Tira para zafarse de ella.

—Tengo el coche ahí fuera —dice Lise, y empuja la pequeña puerta giratoria.

El hombre sale con ella como un preso. Lise lo lleva hasta el coche, le suelta el brazo, se sube al asiento del conductor v espera a que el joven dé un rodeo y entre. Luego, arranca llevándolo a su lado.

—No se quién eres. No te he visto en mi vida —dice él.

—Eso es lo de menos. Llevo todo el día buscándote. Me has hecho perder el tiempo. ¡Menudo día! ¡Y pensar que había acertado a la primera! Esta mañana, nada más verte, supe que eras tú. Tú eres mi tipo.

El hombre se estremece.

—Estuviste ingresado. Eres Richard. Se cómo te llamas porque me lo dijo tu tía.

—Llevo seis años en tratamiento y quiero empezar desde cero. Mi familia me espera para verme.

—¿Todas las habitaciones de la clínica eran de color verde pálido? ¿Había un tío grande, de mano dura, que patrullaba toda la noche arriba y abajo en los dormitorios colectivos por si acaso?

—Sí.

—Deja de temblar. Es el temblor del manicomio, pero se te pasará enseguida. ¿Cuánto tiempo te tuvieron en la cárcel antes de enviarte a la clínica?

—Dos años.

—¿La estrangulaste o fue a cuchilladas?

—La acuchillé, pero no murió. Nunca he matado a una mujer.

—No por falta de ganas. Lo supe esta mañana.

—Nunca en tu vida me habías visto.

—Eso es lo de menos. No viene a cuento. Eres un maníaco sexual.

—No, no. Eso es agua pasada. Nunca, nunca más.

—Bueno, no tienes por qué hacérmelo.

Lise atraviesa el parque y gira en dirección al Pabellón. No se ve un alma. Los grupos de curiosos se han disipado; los coches han desaparecido.

—El sexo es normal. Estoy curado. El sexo está bien.

—Está bien en el momento y está bien antes; el problema viene después si no eres un animal, claro.

El después suele ser muy triste.

—Te da miedo el sexo —dice él casi alegre, como si atisbara una oportunidad de dominar la situación.

—Solo el después, pero eso ya no importa.

Al llegar al Pabellón, frena y mira a su acompañante.

—¿Por qué tiemblas? Pasará rápido.

Alcanza su bolsa de cremallera y la abre.

—Ahora actuemos con lucidez. Esto es un par de zapatillas, regalo de tu tía. Puedes llevártelas luego.

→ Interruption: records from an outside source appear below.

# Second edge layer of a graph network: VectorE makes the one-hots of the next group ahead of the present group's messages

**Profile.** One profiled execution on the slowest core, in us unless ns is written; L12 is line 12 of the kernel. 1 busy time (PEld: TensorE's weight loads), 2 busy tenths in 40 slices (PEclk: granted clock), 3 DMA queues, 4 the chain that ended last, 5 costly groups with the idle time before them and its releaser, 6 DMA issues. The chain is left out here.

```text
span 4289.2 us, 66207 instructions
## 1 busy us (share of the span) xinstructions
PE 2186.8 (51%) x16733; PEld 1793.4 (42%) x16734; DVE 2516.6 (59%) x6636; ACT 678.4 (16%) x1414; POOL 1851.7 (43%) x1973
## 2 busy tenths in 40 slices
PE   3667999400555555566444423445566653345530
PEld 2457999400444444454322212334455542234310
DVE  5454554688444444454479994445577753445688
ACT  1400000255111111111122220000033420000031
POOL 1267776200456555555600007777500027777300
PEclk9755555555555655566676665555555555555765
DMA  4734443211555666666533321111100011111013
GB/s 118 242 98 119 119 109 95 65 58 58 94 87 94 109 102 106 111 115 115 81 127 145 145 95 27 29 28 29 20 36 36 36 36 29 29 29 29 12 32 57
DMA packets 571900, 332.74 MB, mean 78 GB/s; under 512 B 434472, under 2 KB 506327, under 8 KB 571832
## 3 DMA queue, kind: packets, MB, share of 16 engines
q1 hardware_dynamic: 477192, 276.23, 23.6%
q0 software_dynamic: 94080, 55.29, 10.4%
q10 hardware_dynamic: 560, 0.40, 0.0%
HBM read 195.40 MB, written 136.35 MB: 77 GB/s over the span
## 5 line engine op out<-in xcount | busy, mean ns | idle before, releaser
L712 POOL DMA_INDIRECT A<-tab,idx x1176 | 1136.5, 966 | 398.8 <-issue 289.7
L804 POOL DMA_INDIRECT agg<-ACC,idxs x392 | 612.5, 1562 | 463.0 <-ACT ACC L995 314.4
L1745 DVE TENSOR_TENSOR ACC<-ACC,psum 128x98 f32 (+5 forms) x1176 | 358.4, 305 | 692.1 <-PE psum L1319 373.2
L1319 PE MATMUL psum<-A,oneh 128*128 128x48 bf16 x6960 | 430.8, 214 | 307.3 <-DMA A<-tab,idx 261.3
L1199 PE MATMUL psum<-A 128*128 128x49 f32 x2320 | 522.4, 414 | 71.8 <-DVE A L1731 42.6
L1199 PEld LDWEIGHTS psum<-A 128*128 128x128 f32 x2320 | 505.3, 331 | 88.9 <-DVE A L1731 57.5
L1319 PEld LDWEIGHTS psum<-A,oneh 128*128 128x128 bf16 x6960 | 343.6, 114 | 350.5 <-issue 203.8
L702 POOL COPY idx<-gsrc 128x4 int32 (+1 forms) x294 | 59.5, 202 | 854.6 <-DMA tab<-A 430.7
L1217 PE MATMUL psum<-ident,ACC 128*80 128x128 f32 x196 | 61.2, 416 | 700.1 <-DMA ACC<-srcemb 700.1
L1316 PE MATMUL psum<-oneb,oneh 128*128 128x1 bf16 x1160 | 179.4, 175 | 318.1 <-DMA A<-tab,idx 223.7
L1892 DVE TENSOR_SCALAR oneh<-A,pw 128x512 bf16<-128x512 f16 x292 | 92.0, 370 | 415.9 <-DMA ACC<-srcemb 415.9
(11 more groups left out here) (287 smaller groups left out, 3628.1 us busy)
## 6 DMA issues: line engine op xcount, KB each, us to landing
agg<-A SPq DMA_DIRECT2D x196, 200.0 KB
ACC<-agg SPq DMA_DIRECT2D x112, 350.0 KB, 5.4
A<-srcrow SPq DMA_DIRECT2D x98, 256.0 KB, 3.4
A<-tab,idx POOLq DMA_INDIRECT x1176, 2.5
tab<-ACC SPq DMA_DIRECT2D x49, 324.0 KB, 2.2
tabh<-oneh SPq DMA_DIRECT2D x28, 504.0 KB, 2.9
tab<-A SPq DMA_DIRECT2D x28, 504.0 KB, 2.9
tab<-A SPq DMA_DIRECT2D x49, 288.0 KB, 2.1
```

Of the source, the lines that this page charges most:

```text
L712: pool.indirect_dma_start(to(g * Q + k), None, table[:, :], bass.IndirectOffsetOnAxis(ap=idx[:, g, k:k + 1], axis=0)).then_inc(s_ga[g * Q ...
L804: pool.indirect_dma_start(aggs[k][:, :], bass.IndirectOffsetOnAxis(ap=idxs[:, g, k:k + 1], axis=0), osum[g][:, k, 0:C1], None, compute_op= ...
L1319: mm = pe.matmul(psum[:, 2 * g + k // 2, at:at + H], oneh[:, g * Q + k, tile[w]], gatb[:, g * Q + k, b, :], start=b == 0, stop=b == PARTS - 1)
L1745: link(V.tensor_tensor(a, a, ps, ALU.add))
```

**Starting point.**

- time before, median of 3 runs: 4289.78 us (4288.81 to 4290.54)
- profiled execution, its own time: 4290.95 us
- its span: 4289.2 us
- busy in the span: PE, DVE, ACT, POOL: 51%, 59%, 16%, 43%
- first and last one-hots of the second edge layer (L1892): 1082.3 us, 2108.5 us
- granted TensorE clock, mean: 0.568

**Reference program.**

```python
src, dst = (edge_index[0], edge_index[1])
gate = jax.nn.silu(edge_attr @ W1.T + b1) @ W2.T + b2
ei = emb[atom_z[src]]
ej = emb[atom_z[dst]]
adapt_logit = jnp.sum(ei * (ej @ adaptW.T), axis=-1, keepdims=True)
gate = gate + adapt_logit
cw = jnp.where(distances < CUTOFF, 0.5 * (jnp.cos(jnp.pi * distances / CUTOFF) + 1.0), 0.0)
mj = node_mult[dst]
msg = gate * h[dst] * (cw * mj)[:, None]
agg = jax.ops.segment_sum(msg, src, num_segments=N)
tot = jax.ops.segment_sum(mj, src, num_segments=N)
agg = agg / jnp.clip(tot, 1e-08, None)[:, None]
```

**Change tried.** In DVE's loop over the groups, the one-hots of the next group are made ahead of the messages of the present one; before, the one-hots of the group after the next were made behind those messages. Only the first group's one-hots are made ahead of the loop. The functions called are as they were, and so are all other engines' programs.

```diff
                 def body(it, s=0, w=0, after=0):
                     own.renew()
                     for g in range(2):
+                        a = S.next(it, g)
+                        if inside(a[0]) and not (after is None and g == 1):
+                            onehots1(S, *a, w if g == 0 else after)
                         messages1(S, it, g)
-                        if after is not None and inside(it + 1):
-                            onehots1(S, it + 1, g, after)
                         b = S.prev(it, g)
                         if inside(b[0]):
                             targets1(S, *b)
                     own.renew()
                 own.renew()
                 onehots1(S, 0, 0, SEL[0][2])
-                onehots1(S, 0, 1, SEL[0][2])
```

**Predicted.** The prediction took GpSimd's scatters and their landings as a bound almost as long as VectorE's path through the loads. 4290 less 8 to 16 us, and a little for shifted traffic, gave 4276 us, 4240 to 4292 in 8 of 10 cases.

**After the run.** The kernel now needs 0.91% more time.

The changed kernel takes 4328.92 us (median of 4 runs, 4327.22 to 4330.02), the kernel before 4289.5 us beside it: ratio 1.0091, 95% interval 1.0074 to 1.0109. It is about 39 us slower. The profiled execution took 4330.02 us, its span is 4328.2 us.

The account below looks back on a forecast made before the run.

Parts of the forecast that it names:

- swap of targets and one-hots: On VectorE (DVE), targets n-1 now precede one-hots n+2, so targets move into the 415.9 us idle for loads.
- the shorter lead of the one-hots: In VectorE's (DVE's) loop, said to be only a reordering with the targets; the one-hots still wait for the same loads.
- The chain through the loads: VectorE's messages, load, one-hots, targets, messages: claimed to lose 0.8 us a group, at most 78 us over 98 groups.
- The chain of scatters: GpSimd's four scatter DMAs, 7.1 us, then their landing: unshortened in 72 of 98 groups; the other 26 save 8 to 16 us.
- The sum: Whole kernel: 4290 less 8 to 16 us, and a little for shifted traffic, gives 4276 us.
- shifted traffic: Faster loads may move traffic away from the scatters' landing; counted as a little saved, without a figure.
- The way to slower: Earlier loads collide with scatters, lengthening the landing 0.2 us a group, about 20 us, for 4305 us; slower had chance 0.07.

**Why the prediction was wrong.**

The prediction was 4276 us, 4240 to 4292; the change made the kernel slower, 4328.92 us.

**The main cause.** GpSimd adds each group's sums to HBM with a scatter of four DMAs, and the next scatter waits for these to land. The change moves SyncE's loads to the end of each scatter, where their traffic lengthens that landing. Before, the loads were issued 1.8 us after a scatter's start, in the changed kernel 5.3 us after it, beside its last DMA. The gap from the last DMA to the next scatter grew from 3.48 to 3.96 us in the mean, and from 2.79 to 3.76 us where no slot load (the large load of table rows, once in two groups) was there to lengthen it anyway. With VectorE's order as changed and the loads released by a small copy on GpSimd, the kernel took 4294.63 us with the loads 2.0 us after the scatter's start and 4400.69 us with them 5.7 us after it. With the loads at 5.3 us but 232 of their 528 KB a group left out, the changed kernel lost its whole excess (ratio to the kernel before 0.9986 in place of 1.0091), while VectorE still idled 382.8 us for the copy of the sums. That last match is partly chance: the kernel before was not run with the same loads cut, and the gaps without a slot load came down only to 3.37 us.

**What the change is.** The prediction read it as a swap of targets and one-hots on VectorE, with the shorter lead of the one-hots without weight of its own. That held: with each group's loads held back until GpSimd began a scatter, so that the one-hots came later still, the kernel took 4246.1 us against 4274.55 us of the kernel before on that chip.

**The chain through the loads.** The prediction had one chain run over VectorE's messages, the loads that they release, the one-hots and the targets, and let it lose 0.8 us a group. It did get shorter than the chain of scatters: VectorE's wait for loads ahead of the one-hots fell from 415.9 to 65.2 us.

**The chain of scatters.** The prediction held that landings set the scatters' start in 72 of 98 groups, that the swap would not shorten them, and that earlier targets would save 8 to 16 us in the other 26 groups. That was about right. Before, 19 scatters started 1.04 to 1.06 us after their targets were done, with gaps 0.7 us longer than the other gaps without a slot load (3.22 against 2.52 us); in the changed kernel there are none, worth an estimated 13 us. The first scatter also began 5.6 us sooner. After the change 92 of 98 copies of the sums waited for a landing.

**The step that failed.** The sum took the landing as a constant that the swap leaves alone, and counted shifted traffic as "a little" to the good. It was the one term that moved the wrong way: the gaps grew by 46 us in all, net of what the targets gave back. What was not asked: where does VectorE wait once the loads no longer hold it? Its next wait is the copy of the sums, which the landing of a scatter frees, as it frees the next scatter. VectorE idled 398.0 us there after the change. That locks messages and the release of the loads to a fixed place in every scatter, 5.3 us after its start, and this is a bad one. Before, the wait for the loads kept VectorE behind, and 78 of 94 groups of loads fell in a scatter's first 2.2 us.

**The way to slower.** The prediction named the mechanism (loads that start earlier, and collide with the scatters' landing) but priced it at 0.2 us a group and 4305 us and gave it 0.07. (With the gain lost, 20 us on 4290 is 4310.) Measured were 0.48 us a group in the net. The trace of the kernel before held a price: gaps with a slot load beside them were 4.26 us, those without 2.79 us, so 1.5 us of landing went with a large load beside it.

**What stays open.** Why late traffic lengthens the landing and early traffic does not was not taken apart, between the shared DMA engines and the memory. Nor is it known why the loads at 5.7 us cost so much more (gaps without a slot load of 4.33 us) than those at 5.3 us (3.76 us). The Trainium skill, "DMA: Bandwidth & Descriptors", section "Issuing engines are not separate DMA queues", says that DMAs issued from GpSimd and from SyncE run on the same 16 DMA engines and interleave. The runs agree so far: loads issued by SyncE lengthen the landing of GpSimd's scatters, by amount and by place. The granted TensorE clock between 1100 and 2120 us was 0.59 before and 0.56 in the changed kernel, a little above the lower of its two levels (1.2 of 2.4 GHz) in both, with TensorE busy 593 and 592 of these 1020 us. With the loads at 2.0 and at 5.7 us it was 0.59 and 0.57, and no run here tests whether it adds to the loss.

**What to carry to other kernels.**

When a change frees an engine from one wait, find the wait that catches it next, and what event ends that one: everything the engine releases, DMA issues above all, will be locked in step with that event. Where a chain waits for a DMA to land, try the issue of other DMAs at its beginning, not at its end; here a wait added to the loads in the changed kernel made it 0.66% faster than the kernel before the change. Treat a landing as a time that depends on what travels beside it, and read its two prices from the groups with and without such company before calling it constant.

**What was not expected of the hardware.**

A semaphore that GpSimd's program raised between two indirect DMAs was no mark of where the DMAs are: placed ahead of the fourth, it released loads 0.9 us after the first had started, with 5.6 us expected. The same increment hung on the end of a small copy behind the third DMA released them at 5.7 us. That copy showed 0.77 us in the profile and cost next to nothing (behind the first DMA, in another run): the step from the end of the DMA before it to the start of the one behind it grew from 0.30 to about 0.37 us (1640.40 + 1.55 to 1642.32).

Las echa al asiento de atrás, saca un envoltorio y lo examina.

—Es el pañuelo de Olga.

Y lo devuelve a la bolsa.

—En el parque matan a muchas mujeres —dice él, recostándose en el asiento. Está más tranquilo.

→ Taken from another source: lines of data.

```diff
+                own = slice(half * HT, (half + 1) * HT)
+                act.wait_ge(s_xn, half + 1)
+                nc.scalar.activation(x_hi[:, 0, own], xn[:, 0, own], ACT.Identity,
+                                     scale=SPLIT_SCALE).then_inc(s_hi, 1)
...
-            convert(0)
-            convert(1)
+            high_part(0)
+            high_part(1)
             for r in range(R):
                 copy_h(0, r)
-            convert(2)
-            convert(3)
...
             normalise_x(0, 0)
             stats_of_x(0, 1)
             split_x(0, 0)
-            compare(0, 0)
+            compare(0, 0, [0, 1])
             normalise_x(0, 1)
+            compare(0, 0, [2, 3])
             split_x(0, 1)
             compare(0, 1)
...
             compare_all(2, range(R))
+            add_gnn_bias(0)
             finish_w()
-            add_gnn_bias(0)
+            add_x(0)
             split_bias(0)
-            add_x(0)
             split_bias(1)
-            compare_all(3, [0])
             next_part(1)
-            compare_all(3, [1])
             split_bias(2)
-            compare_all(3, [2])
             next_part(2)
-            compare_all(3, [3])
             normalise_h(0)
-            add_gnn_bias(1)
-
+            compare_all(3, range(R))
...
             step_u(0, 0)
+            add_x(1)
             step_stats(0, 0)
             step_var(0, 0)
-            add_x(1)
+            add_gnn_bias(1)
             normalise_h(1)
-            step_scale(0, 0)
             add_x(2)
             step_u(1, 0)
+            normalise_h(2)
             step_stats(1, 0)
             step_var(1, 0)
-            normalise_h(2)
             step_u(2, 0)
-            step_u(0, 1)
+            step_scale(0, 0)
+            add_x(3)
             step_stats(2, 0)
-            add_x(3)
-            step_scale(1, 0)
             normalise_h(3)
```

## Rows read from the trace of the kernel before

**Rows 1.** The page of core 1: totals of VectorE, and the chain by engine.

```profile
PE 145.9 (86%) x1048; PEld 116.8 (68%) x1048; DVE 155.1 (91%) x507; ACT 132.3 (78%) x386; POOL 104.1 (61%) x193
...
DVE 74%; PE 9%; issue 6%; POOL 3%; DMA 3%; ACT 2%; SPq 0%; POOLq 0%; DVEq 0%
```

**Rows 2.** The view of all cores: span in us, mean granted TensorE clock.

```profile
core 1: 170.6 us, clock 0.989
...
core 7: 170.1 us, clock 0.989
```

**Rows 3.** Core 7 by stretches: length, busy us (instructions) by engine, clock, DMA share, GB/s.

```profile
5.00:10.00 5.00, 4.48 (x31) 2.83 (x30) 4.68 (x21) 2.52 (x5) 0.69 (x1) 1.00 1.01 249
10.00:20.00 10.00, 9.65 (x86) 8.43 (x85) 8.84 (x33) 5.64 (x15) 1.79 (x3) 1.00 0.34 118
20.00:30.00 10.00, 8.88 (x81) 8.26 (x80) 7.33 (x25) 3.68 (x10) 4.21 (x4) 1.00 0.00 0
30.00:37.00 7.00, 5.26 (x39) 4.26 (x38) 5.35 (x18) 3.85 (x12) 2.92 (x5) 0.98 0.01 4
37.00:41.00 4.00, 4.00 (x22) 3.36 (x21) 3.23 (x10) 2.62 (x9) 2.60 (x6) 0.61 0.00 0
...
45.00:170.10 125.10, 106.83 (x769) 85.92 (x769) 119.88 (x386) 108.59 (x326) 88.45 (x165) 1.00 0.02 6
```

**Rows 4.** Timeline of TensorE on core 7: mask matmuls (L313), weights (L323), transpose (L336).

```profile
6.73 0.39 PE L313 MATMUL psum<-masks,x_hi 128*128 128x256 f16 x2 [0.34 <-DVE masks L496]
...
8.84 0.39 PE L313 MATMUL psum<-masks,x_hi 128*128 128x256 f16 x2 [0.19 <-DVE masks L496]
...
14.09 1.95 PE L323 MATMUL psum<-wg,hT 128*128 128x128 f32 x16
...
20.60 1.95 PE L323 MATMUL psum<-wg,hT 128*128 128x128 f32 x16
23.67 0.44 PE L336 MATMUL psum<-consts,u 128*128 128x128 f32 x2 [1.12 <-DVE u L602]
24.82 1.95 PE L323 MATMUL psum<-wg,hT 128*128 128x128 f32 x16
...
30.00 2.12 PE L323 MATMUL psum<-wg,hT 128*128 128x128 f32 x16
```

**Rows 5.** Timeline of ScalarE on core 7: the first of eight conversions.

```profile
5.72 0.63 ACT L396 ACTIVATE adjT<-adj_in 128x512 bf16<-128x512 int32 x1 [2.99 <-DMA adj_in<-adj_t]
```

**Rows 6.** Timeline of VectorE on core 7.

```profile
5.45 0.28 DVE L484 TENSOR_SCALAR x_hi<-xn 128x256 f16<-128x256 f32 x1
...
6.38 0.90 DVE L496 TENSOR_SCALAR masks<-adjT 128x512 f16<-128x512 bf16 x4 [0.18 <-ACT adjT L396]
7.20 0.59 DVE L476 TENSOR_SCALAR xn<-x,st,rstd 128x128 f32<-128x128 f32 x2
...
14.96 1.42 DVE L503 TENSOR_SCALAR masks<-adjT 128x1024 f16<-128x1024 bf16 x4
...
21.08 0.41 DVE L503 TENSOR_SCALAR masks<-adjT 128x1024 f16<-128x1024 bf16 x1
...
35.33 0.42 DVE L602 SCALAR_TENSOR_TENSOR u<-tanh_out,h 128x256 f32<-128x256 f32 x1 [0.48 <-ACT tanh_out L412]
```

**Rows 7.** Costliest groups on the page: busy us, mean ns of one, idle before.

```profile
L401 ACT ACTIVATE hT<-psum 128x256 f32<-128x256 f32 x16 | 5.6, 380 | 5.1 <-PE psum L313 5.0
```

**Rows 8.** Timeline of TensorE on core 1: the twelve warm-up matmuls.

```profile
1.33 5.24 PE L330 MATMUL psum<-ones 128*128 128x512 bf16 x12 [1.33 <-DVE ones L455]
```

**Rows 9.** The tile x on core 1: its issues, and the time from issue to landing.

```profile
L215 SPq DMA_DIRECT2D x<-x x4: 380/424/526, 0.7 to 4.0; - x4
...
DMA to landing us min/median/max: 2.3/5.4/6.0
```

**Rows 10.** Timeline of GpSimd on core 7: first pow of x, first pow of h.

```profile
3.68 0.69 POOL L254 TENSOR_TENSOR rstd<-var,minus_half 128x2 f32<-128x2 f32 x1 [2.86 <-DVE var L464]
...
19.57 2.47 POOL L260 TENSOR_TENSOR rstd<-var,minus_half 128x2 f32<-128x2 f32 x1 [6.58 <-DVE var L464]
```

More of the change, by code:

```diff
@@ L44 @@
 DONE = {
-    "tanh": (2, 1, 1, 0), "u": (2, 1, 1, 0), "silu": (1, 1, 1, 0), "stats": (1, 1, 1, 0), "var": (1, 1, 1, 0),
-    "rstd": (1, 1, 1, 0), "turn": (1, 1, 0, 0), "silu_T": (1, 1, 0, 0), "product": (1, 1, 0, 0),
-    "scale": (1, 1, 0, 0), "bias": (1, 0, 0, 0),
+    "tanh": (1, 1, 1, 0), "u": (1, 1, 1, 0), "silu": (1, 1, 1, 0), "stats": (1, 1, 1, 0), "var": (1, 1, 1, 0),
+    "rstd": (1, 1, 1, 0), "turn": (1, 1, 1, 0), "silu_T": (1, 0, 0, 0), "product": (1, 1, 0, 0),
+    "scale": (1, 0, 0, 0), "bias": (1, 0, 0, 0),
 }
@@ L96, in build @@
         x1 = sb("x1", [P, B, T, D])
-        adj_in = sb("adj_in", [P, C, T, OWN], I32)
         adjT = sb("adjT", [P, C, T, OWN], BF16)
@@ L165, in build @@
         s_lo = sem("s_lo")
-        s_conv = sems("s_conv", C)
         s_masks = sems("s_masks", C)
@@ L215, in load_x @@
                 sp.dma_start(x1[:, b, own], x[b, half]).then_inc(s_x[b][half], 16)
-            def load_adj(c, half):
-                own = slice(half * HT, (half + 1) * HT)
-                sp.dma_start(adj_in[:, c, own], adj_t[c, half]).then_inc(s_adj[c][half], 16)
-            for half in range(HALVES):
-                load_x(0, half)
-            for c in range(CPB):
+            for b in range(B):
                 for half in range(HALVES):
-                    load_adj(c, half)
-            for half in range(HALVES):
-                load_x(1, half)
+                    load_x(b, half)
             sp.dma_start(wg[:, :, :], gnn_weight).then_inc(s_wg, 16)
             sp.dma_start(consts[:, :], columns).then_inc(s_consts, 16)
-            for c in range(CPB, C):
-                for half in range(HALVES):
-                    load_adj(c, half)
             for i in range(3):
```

—Sí, desde luego, porque ellas lo quieren.

Continúa hurgando en su bolsa.

—No te pases de la raya —advierte él en un tono sereno.

—Eso te lo dejo a ti.

Lise saca otro envoltorio. Lo mira y desenvuelve el pañuelo naranja.

—Este es el mío. Un color delicioso a la luz del día.

Se lo pone en el cuello.

—Me apeo —dice él, y abre la portezuela de su lado—. Vamos.

—Un minuto. Espera solo un minuto.

—Matan a un motón de mujeres —repite.

—Sí, ya lo sé, ellas se lo buscan.

Extrae el paquete de forma rectangular, desgarra el envoltorio y abre la caja que contiene el abrecartas curvo dentro de su funda.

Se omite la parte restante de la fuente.